BC Business
Top 20 Innovators in BC, Paradigm Shift Solutions
Congratulations to Paradigm Shift Solutions, #6 in 2011's Most Innovative Companies in B.C. (More: 2011 BCBusiness Guide to Innovation)
(More: 2011 BCBusiness Guide to Innovation)
When Chilwin Cheng and his partner Jim Hamlin, a web developer, founded Paradigm Shift Solutions in 2008, they set out to build websites that provide the raw ingredients of legal services without the cost of actual lawyers. Cheng, a lawyer himself who left private practice for an MBA, explains the concept with a food metaphor: “You can make pasta at home with some olive oil and tomato sauce, you can go to Milestone’s and pay something like $12 for a pasta dish, then you can go to a really high-end restaurant. But when it comes to law, you don’t have the option of eating in.”
Rather than compete with law firms, Cheng says, Paradigm Shift expands the market for legal services by making answers to very basic legal questions affordable. Firedwithoutcause.com, the company’s first service, lets users who feel they’ve been wrongfully dismissed submit the details of their situation to the software, which searches previous relevant cases and provides a report that helps them to determine the viability of a potential suit and how much severance might be expected. At $59, it costs a little more than some olive oil and tomato sauce, but it’s a steal compared to the bill you’d get from anyone with the letters LL.B. after their name.
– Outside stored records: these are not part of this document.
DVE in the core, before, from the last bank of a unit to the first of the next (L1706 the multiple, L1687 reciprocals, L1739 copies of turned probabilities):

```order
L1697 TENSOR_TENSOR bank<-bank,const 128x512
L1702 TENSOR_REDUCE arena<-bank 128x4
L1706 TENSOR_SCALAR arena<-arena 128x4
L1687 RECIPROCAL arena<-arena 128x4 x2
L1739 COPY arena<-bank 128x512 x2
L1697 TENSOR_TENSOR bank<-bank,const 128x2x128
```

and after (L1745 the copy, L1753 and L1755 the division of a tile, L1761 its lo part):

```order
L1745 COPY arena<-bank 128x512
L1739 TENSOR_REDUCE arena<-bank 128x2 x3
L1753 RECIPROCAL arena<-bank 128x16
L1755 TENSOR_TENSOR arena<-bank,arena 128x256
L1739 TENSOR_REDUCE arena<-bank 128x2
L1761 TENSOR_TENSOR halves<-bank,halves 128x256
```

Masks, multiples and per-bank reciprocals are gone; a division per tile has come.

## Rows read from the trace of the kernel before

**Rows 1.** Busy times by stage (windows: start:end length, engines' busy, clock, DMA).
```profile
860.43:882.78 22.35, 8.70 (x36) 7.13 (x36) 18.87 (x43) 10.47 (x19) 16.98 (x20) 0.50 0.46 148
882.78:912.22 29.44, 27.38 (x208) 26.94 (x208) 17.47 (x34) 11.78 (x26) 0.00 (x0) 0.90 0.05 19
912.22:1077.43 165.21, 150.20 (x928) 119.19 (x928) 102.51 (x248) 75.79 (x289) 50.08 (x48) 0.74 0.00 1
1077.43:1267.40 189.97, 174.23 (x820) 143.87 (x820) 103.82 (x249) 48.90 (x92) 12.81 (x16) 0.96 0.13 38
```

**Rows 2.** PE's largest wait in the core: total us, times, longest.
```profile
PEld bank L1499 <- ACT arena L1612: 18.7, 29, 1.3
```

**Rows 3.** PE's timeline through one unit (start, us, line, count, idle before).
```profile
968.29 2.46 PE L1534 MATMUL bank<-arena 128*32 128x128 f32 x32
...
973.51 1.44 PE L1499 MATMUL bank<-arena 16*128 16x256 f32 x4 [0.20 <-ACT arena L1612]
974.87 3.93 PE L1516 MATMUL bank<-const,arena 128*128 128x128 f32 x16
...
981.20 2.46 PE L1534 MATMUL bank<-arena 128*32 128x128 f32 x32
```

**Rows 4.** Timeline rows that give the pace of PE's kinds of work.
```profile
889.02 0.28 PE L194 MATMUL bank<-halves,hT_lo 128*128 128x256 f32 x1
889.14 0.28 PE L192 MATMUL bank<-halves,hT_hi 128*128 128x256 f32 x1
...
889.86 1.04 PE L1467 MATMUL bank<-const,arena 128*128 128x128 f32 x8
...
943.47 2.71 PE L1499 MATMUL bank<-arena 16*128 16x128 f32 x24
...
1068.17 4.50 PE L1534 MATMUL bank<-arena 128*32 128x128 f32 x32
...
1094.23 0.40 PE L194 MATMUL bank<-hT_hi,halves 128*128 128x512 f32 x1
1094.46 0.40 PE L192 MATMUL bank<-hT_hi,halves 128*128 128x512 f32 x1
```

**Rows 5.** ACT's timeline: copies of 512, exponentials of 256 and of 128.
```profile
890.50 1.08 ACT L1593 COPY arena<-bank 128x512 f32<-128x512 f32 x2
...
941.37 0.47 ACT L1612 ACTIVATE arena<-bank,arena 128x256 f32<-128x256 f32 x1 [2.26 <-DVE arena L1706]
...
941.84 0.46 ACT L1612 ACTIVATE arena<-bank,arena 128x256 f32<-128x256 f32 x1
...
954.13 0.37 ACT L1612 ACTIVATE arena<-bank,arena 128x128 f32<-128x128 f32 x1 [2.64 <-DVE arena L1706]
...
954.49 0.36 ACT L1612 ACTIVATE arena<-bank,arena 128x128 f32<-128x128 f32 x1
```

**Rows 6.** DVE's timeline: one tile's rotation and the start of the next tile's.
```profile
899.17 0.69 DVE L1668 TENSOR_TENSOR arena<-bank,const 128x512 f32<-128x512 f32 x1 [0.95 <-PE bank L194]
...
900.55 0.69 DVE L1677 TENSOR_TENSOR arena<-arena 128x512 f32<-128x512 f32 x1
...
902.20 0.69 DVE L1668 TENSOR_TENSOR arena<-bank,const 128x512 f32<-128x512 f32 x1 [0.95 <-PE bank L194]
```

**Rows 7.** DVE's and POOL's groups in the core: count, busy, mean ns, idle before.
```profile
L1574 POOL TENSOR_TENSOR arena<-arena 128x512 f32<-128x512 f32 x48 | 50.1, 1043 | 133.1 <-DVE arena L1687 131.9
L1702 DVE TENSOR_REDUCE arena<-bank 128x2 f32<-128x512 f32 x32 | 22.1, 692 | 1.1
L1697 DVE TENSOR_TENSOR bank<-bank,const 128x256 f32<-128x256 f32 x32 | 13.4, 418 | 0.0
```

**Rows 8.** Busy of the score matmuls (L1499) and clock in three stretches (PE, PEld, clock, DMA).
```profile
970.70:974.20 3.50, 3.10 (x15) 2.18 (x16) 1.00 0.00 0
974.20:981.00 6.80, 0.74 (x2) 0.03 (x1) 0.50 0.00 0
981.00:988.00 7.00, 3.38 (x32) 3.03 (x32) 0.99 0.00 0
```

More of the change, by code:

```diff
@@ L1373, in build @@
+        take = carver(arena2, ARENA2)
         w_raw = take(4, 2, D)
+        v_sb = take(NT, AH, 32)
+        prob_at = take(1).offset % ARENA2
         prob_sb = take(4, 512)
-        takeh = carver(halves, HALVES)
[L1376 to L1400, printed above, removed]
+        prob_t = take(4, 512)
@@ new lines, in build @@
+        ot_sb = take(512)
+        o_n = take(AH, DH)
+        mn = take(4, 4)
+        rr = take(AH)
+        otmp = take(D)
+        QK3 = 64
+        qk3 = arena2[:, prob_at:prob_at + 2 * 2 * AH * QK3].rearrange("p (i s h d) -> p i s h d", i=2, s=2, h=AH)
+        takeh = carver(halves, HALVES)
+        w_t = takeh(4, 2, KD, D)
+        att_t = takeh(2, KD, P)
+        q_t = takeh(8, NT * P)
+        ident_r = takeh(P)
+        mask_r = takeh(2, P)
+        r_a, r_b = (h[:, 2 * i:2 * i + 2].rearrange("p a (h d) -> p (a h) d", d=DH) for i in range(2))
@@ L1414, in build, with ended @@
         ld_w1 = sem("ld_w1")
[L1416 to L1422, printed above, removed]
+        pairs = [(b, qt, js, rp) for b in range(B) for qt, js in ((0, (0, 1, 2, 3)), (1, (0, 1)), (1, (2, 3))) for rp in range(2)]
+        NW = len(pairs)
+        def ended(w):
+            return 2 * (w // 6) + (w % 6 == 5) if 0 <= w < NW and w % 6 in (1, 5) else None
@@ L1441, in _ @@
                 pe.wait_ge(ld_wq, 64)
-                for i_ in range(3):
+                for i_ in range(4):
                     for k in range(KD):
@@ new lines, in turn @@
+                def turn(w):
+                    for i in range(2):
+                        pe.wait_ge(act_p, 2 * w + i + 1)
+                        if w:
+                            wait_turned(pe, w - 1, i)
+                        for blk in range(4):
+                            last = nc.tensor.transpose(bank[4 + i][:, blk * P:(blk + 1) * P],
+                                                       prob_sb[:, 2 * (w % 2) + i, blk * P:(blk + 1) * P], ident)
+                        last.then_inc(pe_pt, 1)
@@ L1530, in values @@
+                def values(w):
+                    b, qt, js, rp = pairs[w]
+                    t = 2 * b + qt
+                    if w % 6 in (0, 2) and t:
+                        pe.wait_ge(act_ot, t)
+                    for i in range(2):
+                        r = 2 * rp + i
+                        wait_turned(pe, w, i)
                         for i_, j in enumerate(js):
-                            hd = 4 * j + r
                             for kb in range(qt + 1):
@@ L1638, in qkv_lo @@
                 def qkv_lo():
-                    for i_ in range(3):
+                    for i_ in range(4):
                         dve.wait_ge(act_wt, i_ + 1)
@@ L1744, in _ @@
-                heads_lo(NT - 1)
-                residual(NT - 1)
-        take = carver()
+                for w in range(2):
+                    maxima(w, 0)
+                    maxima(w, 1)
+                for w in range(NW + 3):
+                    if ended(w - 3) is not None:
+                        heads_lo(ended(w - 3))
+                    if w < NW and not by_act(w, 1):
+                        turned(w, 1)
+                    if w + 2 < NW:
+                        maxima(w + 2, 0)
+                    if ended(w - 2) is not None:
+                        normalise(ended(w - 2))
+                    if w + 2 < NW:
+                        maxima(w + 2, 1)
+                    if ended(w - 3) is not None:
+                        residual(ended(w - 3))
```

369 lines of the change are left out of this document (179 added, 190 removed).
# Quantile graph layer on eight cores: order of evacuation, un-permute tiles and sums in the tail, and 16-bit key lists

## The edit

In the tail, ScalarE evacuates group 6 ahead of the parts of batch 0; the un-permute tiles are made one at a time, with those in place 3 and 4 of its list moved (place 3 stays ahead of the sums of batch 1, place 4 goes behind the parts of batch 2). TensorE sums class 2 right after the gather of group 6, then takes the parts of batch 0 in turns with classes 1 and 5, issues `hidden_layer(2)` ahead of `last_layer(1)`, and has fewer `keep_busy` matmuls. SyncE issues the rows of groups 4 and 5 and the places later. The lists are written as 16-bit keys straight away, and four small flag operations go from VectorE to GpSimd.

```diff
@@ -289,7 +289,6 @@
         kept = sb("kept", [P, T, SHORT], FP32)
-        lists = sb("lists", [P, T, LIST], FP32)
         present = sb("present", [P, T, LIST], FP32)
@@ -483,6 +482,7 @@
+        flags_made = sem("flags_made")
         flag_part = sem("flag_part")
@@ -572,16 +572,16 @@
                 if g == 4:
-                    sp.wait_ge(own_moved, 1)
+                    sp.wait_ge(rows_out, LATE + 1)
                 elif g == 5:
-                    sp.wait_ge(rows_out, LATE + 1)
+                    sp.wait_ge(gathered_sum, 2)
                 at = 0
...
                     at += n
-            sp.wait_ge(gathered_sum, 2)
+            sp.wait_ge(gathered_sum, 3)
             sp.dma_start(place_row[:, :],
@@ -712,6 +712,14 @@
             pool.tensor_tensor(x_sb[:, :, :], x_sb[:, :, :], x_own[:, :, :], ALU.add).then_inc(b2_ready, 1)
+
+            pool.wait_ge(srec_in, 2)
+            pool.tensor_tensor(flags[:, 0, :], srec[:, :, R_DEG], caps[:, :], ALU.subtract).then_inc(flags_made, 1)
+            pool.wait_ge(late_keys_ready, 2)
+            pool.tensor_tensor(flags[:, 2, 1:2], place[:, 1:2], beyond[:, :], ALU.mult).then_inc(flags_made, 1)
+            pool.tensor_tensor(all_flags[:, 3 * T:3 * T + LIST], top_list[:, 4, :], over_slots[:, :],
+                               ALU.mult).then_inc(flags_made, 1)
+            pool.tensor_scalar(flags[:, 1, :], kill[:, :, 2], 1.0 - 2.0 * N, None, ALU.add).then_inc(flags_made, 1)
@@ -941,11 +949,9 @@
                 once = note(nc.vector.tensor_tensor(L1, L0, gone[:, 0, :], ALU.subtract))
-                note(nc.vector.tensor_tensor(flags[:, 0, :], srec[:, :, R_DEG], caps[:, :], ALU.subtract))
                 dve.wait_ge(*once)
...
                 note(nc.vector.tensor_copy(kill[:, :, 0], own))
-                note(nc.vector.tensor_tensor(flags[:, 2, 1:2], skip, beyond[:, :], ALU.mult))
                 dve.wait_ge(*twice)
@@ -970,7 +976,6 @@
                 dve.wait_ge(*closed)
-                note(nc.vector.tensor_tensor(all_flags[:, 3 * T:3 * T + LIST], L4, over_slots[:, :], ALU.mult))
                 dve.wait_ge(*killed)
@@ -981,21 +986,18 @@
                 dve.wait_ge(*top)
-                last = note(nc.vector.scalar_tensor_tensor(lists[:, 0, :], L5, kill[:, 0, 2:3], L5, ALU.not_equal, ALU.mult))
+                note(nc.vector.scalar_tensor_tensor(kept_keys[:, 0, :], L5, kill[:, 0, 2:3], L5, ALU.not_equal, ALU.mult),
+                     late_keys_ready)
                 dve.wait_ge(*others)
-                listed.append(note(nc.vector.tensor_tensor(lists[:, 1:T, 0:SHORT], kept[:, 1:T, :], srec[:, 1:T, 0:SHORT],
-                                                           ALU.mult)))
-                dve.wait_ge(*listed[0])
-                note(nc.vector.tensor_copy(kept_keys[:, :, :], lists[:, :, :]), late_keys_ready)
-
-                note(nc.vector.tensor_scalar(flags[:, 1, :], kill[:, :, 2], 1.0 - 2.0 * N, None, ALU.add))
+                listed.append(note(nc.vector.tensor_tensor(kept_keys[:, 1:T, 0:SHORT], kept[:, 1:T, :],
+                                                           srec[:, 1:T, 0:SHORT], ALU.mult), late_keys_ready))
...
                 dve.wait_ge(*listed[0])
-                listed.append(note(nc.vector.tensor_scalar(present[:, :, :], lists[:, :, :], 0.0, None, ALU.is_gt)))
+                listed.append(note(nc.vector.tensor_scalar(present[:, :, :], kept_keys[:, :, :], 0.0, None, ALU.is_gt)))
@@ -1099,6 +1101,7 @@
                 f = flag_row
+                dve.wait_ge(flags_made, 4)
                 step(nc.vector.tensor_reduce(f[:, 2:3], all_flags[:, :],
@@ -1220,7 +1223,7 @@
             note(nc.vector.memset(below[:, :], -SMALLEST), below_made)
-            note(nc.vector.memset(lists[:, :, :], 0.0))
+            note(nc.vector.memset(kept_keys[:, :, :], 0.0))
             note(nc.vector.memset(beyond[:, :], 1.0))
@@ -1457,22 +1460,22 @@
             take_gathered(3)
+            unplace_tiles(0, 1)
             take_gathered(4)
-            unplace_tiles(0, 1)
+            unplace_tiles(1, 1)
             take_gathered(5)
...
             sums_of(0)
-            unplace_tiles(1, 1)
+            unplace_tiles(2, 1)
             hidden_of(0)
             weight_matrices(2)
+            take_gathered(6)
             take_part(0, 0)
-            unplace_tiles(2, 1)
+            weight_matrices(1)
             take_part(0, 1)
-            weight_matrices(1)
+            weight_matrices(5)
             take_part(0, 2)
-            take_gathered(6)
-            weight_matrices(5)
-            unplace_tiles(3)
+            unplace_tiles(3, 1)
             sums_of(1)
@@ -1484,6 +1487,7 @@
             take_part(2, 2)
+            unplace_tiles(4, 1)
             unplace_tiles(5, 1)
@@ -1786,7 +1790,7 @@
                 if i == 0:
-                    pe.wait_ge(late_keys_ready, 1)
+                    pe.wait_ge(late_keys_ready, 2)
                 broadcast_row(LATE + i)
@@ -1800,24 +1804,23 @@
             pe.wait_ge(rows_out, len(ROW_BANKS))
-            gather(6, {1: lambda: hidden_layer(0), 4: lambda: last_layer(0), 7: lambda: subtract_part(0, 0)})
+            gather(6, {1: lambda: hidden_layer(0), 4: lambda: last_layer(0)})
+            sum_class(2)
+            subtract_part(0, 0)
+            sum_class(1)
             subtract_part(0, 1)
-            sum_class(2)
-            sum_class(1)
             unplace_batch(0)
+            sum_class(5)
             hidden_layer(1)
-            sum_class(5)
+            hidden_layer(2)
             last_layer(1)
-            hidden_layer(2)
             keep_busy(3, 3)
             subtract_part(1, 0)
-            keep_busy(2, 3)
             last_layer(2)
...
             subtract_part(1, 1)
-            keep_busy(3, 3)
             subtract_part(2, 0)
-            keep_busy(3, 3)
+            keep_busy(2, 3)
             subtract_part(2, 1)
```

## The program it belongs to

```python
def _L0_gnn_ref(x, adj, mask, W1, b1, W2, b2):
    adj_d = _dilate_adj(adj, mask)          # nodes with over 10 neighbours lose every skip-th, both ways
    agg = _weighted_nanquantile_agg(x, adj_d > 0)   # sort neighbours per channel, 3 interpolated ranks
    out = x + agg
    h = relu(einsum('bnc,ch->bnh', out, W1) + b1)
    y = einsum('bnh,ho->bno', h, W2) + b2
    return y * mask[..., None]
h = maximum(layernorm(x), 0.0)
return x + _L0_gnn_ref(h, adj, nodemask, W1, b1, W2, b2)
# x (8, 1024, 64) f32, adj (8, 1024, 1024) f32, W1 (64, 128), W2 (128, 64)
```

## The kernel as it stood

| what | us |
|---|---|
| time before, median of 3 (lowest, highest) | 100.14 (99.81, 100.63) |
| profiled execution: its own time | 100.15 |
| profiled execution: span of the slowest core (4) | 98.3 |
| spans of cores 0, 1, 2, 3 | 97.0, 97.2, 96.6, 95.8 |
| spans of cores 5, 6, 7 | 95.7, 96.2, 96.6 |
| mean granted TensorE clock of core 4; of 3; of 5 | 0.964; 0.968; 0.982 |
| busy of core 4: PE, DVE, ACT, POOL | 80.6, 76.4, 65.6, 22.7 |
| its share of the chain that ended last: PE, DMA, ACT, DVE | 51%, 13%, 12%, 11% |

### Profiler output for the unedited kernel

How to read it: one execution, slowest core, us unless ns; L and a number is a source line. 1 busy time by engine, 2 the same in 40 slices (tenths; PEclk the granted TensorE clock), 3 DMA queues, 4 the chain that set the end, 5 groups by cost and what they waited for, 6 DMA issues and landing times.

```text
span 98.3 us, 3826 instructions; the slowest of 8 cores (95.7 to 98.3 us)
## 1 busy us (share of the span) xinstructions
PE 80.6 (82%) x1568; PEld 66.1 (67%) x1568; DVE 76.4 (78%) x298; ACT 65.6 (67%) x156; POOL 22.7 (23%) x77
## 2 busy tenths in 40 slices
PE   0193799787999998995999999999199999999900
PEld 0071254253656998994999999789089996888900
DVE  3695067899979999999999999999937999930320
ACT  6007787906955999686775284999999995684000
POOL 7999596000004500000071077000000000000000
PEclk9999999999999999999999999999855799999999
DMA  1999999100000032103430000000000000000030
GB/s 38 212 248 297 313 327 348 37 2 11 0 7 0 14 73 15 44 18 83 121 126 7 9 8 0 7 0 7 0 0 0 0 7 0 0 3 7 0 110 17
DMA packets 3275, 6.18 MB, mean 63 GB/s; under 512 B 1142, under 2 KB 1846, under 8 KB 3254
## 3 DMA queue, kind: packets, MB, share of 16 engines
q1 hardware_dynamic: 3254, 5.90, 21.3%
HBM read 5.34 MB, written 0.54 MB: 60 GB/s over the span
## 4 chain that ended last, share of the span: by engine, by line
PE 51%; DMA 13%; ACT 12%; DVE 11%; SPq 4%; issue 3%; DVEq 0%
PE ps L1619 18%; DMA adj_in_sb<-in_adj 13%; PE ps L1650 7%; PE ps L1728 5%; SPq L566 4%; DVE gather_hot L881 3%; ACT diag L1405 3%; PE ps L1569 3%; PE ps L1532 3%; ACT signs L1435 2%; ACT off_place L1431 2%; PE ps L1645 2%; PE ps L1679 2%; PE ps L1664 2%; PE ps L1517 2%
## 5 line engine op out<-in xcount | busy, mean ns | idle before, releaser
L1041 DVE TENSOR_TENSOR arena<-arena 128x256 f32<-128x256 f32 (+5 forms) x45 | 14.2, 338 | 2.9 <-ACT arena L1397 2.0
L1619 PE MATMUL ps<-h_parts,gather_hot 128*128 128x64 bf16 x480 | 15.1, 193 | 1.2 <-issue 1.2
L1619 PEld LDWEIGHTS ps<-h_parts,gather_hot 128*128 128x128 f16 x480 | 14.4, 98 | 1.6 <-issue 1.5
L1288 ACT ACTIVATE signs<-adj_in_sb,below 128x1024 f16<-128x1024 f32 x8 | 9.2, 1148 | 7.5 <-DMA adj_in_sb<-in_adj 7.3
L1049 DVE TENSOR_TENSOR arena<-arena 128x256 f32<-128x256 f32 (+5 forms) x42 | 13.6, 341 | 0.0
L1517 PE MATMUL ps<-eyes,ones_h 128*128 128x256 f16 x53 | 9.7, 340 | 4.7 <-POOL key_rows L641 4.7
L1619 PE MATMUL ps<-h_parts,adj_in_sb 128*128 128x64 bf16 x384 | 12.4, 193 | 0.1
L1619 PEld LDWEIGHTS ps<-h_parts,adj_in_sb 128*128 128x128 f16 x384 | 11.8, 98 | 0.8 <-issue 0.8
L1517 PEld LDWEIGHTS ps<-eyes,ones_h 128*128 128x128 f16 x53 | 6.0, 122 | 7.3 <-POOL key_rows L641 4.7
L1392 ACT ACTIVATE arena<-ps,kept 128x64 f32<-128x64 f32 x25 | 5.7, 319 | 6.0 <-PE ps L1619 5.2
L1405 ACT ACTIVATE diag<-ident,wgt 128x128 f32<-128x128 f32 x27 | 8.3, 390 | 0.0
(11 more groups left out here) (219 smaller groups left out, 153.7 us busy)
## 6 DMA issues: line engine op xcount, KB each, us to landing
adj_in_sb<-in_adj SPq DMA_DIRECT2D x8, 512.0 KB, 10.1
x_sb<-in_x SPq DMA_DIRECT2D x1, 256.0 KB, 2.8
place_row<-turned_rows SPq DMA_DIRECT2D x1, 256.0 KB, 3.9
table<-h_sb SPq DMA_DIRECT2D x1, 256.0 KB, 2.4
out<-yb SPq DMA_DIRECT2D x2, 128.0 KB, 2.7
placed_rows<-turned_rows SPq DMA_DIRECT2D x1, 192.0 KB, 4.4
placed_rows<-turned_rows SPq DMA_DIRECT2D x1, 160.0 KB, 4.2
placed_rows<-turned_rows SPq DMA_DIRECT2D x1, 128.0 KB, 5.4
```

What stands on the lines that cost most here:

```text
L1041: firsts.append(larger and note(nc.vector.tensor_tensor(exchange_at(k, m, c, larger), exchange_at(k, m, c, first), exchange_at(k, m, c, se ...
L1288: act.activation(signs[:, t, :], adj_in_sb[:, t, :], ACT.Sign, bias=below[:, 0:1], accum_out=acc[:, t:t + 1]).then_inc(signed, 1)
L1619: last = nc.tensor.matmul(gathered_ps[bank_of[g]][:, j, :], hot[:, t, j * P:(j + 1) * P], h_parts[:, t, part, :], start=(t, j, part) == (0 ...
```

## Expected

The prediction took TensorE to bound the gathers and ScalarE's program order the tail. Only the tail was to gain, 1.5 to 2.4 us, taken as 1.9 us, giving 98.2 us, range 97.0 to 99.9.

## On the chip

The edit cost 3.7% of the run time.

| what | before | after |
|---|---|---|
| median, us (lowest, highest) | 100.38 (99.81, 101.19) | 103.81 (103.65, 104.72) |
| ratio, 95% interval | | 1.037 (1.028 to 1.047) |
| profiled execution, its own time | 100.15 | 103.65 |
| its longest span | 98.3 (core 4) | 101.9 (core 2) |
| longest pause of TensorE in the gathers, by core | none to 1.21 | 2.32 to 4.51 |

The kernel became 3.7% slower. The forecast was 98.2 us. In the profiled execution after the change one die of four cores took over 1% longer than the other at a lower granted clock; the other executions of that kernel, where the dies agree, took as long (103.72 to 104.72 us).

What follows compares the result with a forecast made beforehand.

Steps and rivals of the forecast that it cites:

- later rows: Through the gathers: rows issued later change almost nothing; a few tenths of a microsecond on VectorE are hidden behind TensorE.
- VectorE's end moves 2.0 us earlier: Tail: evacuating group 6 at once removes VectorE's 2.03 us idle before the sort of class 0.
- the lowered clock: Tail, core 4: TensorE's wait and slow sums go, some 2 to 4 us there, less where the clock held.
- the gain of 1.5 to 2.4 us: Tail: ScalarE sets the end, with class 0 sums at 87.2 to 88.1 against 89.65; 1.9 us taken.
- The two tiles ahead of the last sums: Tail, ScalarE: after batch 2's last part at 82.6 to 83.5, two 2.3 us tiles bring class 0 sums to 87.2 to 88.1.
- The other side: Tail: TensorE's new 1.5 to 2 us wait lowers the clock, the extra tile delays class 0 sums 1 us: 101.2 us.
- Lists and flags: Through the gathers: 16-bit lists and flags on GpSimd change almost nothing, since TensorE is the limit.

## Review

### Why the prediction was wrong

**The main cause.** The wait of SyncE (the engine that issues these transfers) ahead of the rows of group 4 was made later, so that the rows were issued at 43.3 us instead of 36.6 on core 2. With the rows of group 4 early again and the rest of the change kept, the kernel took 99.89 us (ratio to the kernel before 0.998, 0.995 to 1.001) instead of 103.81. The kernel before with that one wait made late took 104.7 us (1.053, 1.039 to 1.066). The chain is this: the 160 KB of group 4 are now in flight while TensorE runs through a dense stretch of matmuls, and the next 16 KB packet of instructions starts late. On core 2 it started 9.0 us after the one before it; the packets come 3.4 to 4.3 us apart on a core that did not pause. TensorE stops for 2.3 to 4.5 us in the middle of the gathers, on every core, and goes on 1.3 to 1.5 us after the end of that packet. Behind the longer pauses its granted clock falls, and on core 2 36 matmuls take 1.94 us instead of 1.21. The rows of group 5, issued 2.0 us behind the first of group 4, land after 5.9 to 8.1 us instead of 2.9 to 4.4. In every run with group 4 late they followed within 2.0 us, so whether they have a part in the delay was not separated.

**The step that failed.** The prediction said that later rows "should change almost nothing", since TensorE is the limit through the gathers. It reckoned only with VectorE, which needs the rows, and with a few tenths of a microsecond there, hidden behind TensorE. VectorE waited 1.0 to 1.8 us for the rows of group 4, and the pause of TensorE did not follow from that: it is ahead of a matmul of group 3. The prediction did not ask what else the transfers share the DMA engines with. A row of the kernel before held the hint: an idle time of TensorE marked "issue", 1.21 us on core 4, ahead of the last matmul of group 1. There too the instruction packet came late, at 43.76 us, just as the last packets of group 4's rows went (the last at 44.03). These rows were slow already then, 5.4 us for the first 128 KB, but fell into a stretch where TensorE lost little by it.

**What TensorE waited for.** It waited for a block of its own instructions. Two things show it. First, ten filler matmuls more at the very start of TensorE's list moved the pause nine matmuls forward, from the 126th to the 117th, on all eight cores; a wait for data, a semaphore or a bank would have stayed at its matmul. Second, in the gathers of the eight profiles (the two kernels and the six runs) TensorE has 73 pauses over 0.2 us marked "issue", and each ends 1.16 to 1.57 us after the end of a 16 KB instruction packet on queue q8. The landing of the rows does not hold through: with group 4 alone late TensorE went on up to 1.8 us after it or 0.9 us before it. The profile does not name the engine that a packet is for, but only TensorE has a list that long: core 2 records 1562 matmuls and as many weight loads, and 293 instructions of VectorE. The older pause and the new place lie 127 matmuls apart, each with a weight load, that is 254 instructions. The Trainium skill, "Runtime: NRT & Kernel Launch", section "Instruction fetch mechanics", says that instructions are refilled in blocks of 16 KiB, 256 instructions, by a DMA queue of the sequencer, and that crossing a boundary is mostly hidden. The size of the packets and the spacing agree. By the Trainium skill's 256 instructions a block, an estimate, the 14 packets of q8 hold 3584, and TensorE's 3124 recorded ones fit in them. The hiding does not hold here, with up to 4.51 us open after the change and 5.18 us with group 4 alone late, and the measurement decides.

Paradigm Shift’s business is based on the assumption that lots of people who would never bring their case to a human legal expert will see good value in using its software. That’s why the innovation in this product isn’t that Cheng and Hamlin have found a cheaper way to a more litigious B.C.; it’s that they’re helping to solve a worsening problem of limited access to justice. As one of our panellists points out, “Our society is based on all parties being able to afford access to legal advice, but for many, the cost is prohibitive.” And even if the provision of good advice, as a service, remains expensive, in the age of Google there’s no reason for legal information, as a product, to cost any more than 60 bucks.
Paradigm Shift’s latest site, the recently launched contracttailor.com, is another empowering tool for anyone interested in saving money on basic legal services. Cheng says it’s designed for firms to let their clients easily fashion bespoke documents with the firm’s own content and a little hand-holding from a pro. The value added by a good lawyer is in determining which documents are needed and other higher functions, not in drafting the language.
The central innovation at the heart of all of Paradigm Shift’s sites is the idea that software can break lawyers’ monopoly on the raw ingredients of good legal advice, forcing the humans to add real value with insight and experience. Our panellists were most excited about this subversion of “gatekeepers” that exploit limited access to information. It’s an axiom of the early Internet that’s no less true today: information wants to be free. Or at least $59.